**Problem details**
Go through the data and say how many lines include the string "AluOpType"; return only the figure.
Segment Start: Material for this task
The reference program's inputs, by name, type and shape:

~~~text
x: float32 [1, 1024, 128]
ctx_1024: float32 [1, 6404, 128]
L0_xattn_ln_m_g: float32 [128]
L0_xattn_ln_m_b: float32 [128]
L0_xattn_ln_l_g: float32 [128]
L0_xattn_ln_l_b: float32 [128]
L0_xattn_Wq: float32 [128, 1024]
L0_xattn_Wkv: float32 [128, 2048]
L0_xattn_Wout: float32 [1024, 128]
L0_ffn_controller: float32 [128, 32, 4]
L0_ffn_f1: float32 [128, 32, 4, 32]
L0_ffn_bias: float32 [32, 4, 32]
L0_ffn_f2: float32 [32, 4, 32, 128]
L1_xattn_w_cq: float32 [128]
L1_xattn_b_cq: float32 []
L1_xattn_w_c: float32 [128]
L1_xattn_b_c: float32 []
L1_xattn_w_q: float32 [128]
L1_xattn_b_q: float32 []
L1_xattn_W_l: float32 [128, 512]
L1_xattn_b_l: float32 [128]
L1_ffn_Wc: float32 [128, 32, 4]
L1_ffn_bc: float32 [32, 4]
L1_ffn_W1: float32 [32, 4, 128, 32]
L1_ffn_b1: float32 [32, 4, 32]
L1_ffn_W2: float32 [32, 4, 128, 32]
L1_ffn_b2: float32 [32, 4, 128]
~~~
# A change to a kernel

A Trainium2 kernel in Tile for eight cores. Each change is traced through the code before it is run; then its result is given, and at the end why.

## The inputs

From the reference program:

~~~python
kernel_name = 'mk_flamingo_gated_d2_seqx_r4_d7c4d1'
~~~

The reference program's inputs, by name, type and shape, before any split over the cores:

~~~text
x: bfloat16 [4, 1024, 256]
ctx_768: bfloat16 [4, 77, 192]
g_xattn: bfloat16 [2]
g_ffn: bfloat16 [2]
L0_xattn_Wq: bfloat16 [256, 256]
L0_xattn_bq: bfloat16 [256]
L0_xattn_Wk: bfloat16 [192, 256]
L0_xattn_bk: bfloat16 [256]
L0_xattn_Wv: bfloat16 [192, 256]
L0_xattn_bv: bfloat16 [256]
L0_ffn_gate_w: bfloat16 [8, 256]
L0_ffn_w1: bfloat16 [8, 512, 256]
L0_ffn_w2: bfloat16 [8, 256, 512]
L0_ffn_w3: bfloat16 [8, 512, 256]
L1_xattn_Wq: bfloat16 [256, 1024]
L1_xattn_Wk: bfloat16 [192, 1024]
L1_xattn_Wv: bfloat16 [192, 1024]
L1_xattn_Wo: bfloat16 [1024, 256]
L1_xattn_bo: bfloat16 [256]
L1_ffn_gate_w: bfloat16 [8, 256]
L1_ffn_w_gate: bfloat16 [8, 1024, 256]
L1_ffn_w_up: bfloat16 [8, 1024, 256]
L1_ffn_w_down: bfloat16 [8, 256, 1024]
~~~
Segment End: Material for this task
Segment Start: Material for this task
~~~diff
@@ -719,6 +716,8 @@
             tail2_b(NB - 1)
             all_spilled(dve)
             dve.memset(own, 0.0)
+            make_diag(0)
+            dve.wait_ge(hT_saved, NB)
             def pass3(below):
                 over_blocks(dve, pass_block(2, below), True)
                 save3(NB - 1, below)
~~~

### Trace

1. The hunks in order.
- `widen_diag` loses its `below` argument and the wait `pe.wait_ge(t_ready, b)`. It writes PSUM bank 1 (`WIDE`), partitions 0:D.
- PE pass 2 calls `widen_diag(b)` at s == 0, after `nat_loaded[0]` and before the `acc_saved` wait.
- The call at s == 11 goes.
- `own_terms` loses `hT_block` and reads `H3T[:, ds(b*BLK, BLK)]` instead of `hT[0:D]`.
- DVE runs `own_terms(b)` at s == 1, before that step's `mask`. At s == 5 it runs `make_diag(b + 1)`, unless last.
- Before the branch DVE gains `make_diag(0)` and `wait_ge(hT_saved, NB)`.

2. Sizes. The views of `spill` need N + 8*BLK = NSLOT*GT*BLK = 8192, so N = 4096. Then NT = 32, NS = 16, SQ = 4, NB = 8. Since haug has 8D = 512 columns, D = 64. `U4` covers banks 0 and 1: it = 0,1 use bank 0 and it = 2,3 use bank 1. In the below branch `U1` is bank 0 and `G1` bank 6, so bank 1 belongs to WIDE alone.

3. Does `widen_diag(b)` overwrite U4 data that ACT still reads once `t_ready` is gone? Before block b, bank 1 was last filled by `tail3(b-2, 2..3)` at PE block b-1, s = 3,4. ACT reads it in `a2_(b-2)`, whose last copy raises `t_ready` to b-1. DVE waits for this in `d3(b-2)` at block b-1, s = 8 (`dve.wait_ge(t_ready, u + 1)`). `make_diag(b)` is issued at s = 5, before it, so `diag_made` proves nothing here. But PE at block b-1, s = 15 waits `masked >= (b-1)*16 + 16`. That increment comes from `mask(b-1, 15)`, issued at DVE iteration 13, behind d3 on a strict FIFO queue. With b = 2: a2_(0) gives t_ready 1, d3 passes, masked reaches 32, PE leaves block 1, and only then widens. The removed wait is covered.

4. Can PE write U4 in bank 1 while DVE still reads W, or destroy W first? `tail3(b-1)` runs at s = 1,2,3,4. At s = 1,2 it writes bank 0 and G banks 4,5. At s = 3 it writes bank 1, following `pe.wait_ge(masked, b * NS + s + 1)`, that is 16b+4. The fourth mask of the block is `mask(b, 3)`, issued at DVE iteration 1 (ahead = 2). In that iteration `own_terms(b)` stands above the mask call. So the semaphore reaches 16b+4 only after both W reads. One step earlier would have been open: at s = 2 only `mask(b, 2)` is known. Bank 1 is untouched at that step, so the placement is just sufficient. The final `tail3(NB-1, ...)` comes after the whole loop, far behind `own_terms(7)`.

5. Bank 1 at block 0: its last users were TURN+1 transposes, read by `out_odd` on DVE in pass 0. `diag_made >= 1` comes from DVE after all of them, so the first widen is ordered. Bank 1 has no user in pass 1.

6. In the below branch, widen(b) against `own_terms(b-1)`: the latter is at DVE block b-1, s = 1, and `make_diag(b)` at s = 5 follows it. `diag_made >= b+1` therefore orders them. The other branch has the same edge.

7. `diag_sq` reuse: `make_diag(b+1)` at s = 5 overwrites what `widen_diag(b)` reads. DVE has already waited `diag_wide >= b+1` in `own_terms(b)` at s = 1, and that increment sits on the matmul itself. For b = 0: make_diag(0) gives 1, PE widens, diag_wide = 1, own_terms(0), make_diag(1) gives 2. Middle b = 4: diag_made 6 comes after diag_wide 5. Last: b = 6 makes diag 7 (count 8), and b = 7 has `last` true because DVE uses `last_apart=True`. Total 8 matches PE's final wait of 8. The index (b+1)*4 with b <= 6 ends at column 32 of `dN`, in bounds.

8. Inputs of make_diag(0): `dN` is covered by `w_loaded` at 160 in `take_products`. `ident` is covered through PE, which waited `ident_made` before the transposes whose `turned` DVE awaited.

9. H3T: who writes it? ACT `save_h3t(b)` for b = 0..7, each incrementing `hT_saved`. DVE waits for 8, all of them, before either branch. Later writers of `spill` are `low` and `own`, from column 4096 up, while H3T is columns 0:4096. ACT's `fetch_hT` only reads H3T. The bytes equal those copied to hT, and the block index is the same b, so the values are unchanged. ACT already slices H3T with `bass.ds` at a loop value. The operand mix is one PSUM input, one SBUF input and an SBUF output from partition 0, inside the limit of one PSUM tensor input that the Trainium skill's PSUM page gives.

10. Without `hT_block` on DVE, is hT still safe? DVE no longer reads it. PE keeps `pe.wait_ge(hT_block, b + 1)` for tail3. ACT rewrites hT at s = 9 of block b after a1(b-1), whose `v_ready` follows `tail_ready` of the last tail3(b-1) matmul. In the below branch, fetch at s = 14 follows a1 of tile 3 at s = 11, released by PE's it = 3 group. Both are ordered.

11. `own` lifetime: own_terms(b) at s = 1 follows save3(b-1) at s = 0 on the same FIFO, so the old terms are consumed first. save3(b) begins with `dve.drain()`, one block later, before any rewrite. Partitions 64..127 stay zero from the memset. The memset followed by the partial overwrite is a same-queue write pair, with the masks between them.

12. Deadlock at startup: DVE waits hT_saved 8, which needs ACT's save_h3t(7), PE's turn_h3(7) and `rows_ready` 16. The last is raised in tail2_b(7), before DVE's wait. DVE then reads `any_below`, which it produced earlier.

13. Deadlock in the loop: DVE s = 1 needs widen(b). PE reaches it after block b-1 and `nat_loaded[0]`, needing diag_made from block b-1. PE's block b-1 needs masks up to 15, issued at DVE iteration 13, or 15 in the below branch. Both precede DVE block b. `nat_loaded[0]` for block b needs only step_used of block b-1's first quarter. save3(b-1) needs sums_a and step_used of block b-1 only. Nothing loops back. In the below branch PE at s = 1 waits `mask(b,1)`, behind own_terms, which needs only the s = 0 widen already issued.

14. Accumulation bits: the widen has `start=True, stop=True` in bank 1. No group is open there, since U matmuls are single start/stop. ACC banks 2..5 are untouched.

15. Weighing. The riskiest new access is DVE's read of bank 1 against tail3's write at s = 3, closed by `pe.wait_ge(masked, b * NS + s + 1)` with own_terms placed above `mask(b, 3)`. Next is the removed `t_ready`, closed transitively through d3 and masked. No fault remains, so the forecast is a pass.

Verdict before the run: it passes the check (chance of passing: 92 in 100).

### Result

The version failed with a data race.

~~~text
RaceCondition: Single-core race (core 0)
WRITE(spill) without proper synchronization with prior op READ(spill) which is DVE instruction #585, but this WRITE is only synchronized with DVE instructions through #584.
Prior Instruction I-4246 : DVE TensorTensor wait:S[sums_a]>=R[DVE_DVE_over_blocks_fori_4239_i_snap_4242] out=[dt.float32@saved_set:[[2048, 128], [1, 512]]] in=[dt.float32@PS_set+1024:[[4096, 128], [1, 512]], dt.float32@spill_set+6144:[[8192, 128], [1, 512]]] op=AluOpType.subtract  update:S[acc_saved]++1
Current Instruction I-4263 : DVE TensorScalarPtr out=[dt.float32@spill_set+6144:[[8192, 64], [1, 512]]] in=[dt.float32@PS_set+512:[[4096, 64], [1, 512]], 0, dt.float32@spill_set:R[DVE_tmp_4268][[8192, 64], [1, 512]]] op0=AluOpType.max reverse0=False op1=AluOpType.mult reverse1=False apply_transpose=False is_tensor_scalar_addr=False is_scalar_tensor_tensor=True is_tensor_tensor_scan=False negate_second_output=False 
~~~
Segment End: Material for this task
**Final answer**
2